To be fair I have 2 boxes but they arent the same config.  One is a supermicro based build with 12GB RAM and 2 x e5607 CPU's.  The other is a HP Microserver G7 with 10GB of RAM.  CPU usage is nothing according to resource manager on both servers, as it the network utilisation.  The disk setup looks good to me but need to test it out more as per the other email (plan to do this tomrorow!) 

oikjn
Honored Contributor

Re: VSA on Hyper-V Performance Question

think of each VSA node like you would a disk in a traditional raid array.  The raid group (here the VSA cluster) will only be as fast as the SLOWEST node in the cluster and only use as much capacity per node as the SMALLEST node in the cluster.  So the last thing you want to do is take a small SSD VSA and pair it with another VSA that uses huge "green" 5400RPM SATA drives.

 

If the cuslter was recently configured, there may be some activity going on in the background of the cluster, but to check things out, I would watch CMC stats on the cluster as well as perfmon w/ the Host to see where the bottleneck is exactly or at least which node is holding up the other. 

Drew Dubber
Occasional Advisor

Re: VSA on Hyper-V Performance Question

As per my original post both hosts have 1 x M5014 + BBU , both with 4 x 3TB 7200rpm disks in a RAID-10. They both most pretty much the same disk score in CrystalMark etc.
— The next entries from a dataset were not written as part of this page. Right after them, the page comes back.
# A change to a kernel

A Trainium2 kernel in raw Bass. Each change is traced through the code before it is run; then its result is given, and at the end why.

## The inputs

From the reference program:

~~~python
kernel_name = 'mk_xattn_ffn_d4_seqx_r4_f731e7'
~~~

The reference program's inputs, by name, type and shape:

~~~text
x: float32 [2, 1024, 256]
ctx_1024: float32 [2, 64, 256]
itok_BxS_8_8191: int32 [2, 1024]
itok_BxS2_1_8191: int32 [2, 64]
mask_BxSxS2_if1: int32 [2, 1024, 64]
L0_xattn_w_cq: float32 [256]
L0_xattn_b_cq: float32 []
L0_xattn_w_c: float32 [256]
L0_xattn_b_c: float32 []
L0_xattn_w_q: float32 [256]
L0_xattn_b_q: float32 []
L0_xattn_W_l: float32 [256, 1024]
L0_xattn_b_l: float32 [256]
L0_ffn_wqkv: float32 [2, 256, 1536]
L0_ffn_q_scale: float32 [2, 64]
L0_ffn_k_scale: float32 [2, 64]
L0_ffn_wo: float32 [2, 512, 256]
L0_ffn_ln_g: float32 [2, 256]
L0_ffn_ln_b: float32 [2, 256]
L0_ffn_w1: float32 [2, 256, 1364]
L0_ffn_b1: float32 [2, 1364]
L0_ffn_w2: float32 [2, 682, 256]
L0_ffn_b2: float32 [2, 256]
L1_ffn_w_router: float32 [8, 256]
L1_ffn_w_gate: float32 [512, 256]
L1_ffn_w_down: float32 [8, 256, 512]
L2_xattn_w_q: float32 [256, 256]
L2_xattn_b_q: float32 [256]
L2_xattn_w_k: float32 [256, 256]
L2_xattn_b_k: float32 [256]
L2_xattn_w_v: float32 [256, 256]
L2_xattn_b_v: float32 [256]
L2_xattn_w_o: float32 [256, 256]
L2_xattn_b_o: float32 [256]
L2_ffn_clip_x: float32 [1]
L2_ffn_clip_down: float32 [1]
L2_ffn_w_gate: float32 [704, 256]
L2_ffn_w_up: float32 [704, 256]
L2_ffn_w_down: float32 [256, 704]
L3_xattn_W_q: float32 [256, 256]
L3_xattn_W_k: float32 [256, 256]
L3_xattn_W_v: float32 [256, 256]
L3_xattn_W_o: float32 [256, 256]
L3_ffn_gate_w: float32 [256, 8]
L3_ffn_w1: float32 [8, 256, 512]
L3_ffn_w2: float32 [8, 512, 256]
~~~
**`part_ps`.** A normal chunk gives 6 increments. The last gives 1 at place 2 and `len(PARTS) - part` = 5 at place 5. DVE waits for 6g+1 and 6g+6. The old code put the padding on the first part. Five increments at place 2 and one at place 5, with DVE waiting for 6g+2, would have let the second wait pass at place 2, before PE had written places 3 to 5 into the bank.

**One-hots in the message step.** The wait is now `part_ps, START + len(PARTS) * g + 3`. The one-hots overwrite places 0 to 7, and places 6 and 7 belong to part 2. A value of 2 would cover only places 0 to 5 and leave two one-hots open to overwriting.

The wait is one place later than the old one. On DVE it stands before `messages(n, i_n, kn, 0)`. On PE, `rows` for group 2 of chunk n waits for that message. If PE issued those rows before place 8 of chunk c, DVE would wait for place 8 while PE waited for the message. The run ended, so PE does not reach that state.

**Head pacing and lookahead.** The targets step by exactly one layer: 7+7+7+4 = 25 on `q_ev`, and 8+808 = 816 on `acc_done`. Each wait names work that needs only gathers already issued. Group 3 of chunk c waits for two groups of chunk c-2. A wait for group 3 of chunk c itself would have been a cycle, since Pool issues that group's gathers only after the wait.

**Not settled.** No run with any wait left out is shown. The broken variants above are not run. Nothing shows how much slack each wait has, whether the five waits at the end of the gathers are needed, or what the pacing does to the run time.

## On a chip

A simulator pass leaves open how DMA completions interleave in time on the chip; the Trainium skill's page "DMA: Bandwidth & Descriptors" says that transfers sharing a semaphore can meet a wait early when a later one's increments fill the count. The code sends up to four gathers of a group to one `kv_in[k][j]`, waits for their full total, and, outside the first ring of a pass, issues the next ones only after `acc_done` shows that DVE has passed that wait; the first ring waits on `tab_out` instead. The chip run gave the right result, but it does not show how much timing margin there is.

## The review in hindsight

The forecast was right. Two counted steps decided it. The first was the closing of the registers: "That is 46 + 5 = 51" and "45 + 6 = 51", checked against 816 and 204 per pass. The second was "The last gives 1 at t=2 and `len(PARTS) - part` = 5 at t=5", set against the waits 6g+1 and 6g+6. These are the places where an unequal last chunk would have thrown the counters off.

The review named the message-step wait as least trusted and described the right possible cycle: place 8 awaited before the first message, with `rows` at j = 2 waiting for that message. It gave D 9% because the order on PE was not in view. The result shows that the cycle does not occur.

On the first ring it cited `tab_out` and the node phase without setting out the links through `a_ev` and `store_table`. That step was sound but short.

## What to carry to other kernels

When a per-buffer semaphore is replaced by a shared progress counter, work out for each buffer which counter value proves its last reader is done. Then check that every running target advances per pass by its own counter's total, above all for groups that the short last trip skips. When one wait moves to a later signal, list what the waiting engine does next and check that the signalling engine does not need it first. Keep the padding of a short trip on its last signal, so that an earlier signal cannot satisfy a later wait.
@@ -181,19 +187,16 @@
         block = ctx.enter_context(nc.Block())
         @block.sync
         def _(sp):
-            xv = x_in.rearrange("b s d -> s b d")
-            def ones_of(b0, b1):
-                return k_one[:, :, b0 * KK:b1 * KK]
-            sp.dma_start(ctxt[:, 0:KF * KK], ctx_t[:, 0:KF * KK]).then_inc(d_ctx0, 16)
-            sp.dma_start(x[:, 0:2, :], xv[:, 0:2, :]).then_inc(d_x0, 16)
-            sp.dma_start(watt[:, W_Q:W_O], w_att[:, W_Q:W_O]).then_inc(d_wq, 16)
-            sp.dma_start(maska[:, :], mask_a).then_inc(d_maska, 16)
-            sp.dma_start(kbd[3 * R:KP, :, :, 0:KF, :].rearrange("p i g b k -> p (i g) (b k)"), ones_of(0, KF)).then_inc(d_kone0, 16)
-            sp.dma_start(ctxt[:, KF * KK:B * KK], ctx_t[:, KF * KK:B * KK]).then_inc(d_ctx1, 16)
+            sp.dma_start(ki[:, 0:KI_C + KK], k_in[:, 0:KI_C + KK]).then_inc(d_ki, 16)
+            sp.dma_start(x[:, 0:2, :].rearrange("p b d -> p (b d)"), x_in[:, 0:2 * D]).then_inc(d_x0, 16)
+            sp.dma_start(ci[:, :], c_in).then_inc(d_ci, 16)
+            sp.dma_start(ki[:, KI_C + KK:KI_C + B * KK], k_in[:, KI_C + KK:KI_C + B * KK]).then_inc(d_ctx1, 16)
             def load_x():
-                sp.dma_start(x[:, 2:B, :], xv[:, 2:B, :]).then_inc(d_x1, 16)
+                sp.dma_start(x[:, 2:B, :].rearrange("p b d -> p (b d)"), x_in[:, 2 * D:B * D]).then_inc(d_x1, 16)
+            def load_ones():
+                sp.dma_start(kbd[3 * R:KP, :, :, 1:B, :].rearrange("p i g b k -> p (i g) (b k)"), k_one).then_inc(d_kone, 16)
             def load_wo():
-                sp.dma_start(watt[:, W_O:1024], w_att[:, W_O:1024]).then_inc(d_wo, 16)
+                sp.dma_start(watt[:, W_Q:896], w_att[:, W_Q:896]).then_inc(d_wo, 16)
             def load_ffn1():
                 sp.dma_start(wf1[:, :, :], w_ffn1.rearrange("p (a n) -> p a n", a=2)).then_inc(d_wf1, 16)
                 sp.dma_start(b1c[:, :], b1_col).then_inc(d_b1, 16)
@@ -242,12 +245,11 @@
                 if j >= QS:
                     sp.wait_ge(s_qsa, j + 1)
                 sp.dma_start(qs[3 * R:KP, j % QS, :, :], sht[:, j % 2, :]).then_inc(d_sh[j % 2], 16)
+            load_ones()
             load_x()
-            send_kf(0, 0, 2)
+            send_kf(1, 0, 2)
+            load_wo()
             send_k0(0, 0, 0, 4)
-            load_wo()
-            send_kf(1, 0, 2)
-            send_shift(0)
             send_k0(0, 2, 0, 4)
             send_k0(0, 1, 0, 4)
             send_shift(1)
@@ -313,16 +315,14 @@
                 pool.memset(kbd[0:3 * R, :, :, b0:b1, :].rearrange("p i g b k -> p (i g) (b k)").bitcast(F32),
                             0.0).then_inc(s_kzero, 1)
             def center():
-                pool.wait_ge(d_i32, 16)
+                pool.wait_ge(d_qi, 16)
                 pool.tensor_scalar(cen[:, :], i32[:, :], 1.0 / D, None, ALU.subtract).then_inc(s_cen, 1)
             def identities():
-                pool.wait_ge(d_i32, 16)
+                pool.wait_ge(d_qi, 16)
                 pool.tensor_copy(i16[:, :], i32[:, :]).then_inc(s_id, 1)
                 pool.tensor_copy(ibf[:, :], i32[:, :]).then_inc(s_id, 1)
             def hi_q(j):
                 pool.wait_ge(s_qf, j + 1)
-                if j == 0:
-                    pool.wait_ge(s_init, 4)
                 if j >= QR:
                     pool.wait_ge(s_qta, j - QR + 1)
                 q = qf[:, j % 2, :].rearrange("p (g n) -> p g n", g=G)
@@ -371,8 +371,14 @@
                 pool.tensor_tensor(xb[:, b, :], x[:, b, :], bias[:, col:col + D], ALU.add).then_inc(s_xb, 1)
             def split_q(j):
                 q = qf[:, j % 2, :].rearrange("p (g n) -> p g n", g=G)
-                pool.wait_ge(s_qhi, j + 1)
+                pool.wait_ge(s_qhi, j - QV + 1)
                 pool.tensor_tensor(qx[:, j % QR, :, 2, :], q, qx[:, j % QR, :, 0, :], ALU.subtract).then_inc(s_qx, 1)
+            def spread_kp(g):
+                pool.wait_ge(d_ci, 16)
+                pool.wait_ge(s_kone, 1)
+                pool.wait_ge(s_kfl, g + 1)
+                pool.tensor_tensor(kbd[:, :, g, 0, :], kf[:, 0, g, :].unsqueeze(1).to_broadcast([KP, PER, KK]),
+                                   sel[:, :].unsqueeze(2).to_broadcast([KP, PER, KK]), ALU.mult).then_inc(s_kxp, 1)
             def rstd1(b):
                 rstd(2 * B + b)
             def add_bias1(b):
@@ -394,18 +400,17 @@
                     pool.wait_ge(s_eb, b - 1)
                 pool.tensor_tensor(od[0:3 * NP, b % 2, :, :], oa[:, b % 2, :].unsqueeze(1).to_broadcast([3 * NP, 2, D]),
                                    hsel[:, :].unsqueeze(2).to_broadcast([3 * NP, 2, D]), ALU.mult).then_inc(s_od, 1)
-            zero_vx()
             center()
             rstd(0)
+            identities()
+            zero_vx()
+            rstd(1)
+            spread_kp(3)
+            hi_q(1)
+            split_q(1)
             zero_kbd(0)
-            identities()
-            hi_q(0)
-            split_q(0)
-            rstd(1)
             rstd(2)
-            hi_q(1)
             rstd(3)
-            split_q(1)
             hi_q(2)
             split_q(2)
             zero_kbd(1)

Will have to get around to doing more tests as soon as I have more time but it isn't something obvious as this unfortunately.
oikjn
Honored Contributor

Re: VSA on Hyper-V Performance Question

eventually you will find one stat that is obvious and the holdup. 

 

you don't mention the CPU on the HP system.  Single threaded CPU speed is very important for VSAs.  Its easy to max out their CPU and even through they let you put in two vCPUs since 9.5, CPU can be an IO limiting factor.  The e5607 @2.26ghz is only slightly faster than the minimum recomendation of 2ghz.

 

no matter what, you should get >30MBps, but that is assuming you aren't somehow doing something to the system to overstress it...  Aka, 30MBps @ 512b random IO would be rather amazing w/ your setup, but is crap if its @ 64k sequential.

Drew Dubber
Occasional Advisor

Re: VSA on Hyper-V Performance Question

The CPU on the HP is a simple AMD TurionтДв II Model Neo N54L.  I run resource manager on both Windows 2012 boxes during say a VM suspension and neither of the hosts is stressed & the HP stats within SANiQ or whatever its called idles as well.  Hopefully we get some time this weekend to test and provide some screenshots.  Maybe I am just expecting too much?  At the moment I am really testing it by setting 3 VM's to suspend at the same time.  Its way slower than a test setup I have on ESXi.